## Collection entries:

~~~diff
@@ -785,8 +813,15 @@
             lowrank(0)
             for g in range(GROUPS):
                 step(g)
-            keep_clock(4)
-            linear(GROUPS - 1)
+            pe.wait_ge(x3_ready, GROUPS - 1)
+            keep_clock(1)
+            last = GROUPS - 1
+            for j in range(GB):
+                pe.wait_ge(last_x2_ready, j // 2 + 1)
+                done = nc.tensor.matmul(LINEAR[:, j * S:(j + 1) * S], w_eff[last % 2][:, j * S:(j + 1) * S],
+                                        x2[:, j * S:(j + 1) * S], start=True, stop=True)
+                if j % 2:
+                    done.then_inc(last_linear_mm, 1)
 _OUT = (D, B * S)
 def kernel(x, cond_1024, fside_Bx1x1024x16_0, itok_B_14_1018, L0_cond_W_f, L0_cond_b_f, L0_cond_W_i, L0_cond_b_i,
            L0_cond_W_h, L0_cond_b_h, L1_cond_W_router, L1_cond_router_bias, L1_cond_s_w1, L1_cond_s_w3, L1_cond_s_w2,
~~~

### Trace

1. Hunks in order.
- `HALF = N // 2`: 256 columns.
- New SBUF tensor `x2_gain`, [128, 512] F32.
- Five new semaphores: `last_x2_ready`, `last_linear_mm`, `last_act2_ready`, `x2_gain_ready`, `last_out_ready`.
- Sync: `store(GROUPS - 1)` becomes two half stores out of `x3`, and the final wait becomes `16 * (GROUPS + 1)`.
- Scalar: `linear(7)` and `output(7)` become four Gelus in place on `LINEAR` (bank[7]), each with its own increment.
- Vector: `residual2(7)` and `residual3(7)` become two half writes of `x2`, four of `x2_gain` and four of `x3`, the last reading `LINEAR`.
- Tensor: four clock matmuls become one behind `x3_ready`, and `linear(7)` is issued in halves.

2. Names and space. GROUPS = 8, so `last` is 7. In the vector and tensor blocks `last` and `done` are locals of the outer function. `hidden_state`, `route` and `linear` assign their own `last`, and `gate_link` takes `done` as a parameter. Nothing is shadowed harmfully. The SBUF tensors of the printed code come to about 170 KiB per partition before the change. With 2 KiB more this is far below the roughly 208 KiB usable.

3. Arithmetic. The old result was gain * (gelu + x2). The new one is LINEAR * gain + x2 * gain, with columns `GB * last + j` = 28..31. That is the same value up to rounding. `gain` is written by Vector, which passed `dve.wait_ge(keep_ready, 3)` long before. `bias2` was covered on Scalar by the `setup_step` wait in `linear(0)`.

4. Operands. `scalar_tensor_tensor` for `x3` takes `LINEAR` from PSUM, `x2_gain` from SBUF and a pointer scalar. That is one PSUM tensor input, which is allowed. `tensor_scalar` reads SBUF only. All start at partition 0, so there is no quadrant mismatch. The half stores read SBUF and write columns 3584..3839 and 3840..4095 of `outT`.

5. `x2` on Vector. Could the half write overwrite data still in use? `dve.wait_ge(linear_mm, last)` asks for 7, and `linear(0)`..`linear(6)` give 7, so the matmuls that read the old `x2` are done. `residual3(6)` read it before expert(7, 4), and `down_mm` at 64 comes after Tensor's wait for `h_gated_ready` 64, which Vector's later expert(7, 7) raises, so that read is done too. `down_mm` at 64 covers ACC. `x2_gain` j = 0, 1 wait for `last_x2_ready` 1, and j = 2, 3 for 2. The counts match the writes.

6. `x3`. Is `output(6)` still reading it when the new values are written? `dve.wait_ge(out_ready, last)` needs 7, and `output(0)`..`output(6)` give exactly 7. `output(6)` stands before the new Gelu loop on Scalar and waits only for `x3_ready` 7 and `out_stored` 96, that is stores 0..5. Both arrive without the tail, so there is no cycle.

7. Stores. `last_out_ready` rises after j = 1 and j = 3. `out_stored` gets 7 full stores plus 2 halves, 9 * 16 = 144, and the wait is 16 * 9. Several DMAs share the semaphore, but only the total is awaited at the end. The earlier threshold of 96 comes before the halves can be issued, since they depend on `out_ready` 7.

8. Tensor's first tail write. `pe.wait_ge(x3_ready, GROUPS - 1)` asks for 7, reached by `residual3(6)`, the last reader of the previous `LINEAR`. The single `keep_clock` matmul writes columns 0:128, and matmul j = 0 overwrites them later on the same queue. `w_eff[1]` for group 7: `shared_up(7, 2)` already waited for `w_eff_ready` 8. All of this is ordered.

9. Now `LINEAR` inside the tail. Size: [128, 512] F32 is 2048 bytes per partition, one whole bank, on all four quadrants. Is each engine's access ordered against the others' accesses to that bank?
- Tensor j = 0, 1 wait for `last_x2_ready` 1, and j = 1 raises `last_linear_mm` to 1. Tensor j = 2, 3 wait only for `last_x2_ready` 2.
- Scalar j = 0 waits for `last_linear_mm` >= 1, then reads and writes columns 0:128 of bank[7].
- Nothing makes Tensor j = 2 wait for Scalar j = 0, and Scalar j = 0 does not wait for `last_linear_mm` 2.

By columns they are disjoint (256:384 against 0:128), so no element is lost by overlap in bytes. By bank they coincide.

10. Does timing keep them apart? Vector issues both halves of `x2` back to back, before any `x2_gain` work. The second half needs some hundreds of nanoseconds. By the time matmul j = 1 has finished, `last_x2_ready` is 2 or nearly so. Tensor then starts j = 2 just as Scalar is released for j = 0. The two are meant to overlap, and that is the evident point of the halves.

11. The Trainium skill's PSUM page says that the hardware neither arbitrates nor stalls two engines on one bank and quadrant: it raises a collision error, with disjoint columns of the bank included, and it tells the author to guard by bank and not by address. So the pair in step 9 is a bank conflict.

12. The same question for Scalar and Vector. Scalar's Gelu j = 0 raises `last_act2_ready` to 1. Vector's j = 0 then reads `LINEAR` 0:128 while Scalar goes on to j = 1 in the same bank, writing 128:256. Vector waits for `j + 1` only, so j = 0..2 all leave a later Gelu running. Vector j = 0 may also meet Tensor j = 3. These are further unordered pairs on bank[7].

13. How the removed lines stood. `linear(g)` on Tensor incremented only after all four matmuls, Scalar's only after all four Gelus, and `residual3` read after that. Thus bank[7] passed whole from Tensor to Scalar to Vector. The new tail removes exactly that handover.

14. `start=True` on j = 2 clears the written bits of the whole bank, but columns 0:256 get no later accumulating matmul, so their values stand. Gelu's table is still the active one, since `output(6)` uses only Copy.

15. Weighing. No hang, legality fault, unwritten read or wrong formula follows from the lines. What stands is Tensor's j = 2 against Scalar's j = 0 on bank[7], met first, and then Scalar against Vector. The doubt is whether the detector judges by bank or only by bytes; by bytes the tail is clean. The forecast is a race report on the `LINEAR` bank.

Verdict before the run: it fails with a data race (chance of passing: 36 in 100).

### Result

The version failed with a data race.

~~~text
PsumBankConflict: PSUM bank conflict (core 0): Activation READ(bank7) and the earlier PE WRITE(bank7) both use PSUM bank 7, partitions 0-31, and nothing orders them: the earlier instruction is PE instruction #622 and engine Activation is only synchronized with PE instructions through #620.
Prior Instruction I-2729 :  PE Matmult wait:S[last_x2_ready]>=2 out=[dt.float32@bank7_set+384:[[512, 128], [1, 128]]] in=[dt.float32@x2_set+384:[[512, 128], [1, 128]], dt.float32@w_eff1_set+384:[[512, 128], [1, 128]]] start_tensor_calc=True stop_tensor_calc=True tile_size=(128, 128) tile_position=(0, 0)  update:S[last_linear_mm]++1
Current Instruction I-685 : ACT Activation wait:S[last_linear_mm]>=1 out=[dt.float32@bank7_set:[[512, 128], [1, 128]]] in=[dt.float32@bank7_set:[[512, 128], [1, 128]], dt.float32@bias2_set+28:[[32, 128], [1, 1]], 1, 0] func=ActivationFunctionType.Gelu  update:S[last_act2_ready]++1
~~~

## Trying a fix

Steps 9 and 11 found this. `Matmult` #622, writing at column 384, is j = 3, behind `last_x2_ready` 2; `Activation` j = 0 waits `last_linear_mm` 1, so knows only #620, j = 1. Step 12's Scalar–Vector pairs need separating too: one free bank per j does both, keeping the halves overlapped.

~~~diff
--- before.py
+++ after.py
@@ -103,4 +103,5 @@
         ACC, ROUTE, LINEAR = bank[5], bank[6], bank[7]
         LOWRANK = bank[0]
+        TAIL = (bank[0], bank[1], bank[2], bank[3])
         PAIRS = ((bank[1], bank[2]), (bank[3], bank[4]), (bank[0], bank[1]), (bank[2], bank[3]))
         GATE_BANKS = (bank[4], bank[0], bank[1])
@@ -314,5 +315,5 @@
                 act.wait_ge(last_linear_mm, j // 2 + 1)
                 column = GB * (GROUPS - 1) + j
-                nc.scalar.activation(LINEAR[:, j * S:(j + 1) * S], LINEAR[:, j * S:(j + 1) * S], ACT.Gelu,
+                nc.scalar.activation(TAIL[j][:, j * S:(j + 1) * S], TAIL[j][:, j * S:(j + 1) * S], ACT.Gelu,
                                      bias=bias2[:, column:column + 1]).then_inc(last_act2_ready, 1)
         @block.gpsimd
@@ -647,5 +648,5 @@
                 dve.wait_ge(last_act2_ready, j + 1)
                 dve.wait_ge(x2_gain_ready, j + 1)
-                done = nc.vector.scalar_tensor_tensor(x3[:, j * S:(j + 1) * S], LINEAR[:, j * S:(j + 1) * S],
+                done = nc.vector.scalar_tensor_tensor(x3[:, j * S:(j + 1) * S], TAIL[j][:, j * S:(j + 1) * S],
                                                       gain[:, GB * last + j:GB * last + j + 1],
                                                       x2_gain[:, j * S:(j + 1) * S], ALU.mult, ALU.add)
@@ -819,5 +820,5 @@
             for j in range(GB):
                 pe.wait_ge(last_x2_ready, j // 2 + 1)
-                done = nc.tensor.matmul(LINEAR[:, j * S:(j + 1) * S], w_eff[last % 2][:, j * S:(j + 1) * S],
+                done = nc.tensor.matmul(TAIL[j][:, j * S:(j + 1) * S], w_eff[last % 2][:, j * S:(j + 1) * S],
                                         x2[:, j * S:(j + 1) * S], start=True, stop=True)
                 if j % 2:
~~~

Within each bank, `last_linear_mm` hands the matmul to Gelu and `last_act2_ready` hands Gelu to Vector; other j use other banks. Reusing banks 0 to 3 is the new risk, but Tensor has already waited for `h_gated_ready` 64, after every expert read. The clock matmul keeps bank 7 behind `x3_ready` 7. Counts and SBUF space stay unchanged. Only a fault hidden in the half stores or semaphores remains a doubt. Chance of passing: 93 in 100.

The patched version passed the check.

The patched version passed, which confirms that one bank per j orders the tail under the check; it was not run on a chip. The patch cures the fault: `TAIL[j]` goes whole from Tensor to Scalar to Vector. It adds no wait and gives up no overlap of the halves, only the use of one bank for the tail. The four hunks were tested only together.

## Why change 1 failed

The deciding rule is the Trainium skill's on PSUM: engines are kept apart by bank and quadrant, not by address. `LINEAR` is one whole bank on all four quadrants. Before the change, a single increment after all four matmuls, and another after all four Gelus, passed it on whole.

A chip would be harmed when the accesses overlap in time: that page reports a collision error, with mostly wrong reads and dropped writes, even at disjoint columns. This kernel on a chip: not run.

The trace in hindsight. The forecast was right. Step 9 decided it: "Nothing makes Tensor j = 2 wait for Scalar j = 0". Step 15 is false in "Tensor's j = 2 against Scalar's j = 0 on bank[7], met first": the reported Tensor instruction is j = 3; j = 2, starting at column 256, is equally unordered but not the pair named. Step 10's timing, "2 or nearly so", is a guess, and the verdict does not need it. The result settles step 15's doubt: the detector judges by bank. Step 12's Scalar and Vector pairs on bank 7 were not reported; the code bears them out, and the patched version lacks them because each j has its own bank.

## Assigned task:
Copy the lines above exactly, beginning at the line that has "10. Does timing" and stopping after the line that has "12. The same", and omit the rest.

## Written response:
10. Does timing keep them apart? Vector issues both halves of `x2` back to back, before any `x2_gain` work. The second half needs some hundreds of nanoseconds. By the time matmul j = 1 has finished, `last_x2_ready` is 2 or nearly so. Tensor then starts j = 2 just as Scalar is released for j = 0. The two are meant to overlap, and that is the evident point of the halves.

11. The Trainium skill's PSUM page says that the hardware neither arbitrates nor stalls two engines on one bank and quadrant: it raises a collision error, with disjoint columns of the bank included, and it tells the author to guard by bank and not by address. So the pair in step 9 is a bank conflict.

12. The same question for Scalar and Vector. Scalar's Gelu j = 0 raises `last_act2_ready` to 1. Vector's j = 0 then reads `LINEAR` 0:128 while Scalar goes on to j = 1 in the same bank, writing 128:256. Vector waits for `j + 1` only, so j = 0..2 all leave a later Gelu running. Vector j = 0 may also meet Tensor j = 3. These are further unordered pairs on bank[7].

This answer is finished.